A Kia Motors alegou, ainda, que “após auditoria promovida pela empresa, no ano de 2012, apurou-se que profissionais terceirizados contratados na época para a prestação de serviços na área tributária, munidos de uma procuração específica para representar a empresa na Secretaria da Receita Federal, extrapolaram ilicitamente os limites estabelecidos na contratação, substabeleceram ilicitamente esses mesmos poderes para outras pessoas, à revelia dos representantes da Kia Motors do Brasil, e aparentemente tentaram adotar medidas fraudulentas, circunstância que prejudicou e causou significativo prejuízo financeiro para a empresa”.
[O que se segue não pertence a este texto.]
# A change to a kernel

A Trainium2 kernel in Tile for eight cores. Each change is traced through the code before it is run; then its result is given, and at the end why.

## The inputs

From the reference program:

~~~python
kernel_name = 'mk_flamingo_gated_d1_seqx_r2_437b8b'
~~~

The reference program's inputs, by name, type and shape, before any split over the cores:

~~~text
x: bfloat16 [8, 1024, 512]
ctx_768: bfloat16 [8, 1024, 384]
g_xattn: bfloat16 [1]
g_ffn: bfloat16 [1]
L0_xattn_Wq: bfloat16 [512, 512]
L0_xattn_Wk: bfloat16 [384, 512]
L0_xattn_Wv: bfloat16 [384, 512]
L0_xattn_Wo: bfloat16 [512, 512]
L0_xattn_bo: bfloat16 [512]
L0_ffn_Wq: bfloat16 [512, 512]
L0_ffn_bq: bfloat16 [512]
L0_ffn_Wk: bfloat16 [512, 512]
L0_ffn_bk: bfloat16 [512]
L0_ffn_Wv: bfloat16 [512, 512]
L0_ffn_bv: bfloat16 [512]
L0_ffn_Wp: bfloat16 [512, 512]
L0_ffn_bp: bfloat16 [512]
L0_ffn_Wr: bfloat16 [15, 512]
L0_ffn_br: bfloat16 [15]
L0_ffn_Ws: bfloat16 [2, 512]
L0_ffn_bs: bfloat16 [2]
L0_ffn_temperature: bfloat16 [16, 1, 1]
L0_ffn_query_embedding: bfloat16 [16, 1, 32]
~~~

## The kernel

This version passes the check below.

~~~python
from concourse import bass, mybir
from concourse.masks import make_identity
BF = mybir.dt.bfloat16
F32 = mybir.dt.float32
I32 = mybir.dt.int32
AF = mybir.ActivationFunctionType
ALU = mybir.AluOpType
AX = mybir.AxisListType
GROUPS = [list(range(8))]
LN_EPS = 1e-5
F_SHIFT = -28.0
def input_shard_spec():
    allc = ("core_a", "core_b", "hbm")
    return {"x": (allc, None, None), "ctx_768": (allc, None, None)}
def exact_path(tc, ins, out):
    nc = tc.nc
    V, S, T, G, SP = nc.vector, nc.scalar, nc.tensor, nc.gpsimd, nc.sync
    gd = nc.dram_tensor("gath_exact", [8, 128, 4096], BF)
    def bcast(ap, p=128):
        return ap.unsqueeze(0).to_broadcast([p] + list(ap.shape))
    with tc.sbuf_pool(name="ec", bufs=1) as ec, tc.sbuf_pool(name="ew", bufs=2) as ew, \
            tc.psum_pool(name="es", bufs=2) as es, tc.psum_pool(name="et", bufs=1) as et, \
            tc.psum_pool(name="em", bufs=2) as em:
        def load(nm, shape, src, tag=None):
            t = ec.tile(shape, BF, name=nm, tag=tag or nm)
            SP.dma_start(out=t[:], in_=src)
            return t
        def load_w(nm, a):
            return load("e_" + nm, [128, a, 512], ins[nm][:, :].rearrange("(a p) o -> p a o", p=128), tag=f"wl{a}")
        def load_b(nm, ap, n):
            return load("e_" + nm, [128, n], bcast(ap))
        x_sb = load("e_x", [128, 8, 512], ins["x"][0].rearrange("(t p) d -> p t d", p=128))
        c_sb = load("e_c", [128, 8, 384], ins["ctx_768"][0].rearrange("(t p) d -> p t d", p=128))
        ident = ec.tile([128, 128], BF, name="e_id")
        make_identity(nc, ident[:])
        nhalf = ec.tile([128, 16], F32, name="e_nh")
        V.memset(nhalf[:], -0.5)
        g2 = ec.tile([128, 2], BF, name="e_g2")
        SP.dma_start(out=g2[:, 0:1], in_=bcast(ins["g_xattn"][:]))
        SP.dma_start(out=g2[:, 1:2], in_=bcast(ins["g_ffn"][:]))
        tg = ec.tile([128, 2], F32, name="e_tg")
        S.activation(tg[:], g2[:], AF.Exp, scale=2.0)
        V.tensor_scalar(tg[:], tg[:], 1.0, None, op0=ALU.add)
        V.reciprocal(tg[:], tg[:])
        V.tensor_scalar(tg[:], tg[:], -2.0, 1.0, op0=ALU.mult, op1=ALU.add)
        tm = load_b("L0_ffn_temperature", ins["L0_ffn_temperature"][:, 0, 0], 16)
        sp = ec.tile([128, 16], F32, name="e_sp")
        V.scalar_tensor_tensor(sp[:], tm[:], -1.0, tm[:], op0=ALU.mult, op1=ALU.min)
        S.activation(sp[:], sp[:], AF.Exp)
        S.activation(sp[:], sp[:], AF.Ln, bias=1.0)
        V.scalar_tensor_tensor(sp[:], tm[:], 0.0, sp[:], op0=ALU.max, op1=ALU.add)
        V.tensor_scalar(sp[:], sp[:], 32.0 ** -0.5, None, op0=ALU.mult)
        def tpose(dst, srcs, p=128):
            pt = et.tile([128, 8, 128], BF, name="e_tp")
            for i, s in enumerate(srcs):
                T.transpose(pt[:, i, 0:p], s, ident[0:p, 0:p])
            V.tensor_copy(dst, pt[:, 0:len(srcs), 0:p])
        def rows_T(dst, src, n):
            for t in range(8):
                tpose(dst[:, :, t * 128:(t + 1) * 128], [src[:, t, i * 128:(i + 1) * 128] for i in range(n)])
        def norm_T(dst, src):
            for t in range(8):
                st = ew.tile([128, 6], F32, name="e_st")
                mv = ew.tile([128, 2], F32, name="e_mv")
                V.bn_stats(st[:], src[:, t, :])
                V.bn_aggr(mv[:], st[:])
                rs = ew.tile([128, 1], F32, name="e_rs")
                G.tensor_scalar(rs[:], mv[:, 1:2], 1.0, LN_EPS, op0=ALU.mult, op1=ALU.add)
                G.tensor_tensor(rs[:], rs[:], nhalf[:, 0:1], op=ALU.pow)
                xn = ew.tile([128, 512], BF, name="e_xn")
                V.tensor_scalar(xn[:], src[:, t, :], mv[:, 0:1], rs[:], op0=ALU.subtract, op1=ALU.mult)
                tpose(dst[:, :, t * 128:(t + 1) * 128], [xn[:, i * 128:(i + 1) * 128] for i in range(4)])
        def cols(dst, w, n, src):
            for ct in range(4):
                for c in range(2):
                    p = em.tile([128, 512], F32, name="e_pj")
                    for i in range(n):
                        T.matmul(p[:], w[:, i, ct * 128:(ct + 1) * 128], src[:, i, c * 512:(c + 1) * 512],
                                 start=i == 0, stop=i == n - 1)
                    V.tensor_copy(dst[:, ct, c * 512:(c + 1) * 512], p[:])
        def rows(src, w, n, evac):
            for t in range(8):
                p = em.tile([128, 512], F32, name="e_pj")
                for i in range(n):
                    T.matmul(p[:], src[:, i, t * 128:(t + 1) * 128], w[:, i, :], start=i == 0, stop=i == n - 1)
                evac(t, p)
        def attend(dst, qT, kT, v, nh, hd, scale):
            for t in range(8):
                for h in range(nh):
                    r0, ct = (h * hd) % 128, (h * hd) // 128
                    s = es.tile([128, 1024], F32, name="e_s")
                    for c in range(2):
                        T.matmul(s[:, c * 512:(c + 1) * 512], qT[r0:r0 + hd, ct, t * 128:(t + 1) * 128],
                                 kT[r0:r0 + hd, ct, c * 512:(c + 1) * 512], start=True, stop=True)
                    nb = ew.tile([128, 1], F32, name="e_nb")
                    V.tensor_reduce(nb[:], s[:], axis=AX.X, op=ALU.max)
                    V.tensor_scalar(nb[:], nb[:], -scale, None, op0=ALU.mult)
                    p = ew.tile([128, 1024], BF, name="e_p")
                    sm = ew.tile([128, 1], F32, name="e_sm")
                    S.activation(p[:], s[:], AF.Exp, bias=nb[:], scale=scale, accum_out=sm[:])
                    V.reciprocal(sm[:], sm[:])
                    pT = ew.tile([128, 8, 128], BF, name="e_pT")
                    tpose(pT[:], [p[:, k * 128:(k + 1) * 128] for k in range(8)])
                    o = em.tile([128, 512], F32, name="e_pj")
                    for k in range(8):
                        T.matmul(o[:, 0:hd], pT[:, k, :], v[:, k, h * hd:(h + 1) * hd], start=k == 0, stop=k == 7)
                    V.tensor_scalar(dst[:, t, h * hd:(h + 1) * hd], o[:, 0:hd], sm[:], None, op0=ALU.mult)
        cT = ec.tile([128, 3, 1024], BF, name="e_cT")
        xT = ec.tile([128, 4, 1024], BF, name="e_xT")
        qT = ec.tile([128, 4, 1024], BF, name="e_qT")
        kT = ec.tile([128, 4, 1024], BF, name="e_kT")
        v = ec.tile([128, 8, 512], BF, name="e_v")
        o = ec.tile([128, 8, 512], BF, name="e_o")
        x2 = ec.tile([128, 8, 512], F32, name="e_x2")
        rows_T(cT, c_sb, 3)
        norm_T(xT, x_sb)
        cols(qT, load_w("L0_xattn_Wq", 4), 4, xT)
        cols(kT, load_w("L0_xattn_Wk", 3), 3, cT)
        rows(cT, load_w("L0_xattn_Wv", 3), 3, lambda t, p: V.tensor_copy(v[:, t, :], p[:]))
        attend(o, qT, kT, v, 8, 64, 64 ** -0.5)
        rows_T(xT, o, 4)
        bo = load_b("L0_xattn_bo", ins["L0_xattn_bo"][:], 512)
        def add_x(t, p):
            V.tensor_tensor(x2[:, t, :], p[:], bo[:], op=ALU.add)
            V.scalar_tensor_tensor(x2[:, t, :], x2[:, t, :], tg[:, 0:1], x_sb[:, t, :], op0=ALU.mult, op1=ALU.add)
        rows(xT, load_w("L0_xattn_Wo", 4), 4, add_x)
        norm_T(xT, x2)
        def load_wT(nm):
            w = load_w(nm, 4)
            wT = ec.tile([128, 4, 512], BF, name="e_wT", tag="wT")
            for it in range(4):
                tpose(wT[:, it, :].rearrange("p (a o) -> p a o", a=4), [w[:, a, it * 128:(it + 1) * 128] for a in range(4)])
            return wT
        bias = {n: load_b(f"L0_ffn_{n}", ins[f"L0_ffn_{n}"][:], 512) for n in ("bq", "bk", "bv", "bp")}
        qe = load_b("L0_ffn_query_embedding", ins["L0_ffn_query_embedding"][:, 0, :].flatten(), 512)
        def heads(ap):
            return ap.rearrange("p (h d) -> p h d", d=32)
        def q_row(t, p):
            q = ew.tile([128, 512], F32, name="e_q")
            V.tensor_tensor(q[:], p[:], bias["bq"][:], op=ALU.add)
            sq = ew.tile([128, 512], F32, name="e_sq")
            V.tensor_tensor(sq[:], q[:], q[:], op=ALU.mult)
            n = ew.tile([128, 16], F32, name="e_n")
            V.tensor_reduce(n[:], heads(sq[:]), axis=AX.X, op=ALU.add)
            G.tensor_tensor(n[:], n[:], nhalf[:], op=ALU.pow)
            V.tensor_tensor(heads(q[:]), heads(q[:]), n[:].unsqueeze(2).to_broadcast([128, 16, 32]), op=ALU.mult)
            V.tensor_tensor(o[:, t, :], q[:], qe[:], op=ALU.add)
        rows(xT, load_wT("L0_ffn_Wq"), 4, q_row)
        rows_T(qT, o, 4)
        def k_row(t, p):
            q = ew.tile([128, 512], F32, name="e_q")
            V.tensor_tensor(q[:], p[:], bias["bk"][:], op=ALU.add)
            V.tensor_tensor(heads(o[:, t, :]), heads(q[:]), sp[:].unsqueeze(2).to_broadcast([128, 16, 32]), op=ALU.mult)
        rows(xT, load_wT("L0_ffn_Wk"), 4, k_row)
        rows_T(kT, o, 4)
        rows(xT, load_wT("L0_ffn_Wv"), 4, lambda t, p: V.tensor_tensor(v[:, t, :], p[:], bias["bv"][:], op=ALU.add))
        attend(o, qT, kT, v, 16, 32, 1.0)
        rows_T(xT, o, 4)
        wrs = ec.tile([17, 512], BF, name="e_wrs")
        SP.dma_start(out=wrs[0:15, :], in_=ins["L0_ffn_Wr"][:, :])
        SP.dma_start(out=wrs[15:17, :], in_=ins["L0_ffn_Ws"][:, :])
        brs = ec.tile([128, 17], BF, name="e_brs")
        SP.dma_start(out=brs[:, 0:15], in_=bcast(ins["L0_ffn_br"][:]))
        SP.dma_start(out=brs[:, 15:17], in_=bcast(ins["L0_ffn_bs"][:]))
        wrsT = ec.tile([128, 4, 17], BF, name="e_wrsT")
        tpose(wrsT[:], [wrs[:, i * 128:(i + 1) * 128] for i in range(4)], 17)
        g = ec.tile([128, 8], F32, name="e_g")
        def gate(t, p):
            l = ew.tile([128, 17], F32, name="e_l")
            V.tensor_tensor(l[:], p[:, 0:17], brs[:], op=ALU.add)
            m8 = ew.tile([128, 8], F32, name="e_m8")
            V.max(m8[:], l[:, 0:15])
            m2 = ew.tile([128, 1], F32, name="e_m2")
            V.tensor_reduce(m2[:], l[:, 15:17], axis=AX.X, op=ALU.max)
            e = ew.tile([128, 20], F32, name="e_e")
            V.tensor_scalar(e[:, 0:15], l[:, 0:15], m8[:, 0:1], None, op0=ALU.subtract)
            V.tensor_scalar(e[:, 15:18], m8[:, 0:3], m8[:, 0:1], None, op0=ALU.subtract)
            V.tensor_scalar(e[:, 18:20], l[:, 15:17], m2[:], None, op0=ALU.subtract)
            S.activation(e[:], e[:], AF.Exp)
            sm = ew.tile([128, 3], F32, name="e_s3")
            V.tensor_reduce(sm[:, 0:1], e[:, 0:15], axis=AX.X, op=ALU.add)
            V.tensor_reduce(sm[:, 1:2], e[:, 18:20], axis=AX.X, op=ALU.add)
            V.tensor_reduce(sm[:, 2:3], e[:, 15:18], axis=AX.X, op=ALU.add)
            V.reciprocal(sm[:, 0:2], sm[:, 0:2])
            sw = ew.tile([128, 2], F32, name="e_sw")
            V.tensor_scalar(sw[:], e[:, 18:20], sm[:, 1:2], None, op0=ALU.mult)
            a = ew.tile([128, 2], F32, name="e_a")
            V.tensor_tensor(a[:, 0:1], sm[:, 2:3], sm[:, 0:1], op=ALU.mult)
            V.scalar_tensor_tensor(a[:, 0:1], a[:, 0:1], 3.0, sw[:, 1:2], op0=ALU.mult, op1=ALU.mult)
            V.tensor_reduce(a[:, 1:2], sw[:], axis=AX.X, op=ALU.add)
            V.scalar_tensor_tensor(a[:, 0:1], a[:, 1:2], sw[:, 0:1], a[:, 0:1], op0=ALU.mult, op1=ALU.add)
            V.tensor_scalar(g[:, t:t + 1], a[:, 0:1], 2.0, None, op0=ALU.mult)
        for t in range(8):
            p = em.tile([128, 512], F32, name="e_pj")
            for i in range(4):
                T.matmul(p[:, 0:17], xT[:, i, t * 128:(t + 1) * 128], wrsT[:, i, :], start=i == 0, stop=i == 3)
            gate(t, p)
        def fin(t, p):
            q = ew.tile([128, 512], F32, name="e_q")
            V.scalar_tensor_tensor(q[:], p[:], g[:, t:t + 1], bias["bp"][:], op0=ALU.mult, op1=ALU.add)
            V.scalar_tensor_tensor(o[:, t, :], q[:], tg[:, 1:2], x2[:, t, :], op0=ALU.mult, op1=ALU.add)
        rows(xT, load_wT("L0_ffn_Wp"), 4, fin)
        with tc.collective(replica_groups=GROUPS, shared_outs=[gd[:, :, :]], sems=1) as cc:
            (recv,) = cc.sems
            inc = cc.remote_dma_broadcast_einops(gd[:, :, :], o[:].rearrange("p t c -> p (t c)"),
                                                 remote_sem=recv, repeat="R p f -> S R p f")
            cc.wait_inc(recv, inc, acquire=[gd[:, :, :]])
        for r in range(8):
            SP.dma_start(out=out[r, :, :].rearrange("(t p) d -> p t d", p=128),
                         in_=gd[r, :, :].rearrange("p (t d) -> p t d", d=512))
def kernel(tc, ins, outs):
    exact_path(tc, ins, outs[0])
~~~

E prossegue: “em razão desse episódio, a própria empresa, naquele ano de 2012, comunicou o fato para a Secretaria da Receita Federal e para a Procuradoria da Fazenda Nacional, circunstância que ensejou a abertura de uma fiscalização, assim como, logo depois, o seu encerramento, na medida em que a empresa comprovadamente sempre cumpriu rigorosamente todas as suas obrigações tributárias, e a expedição de ofício para a Polícia Federal, apurar o fato, relacionado aos terceiros fraudadores”.
A diretoria da Kia Motors conclui a nota afirmando que “permanece segura de que a ação criminal será julgada improcedente, no momento oportuno”.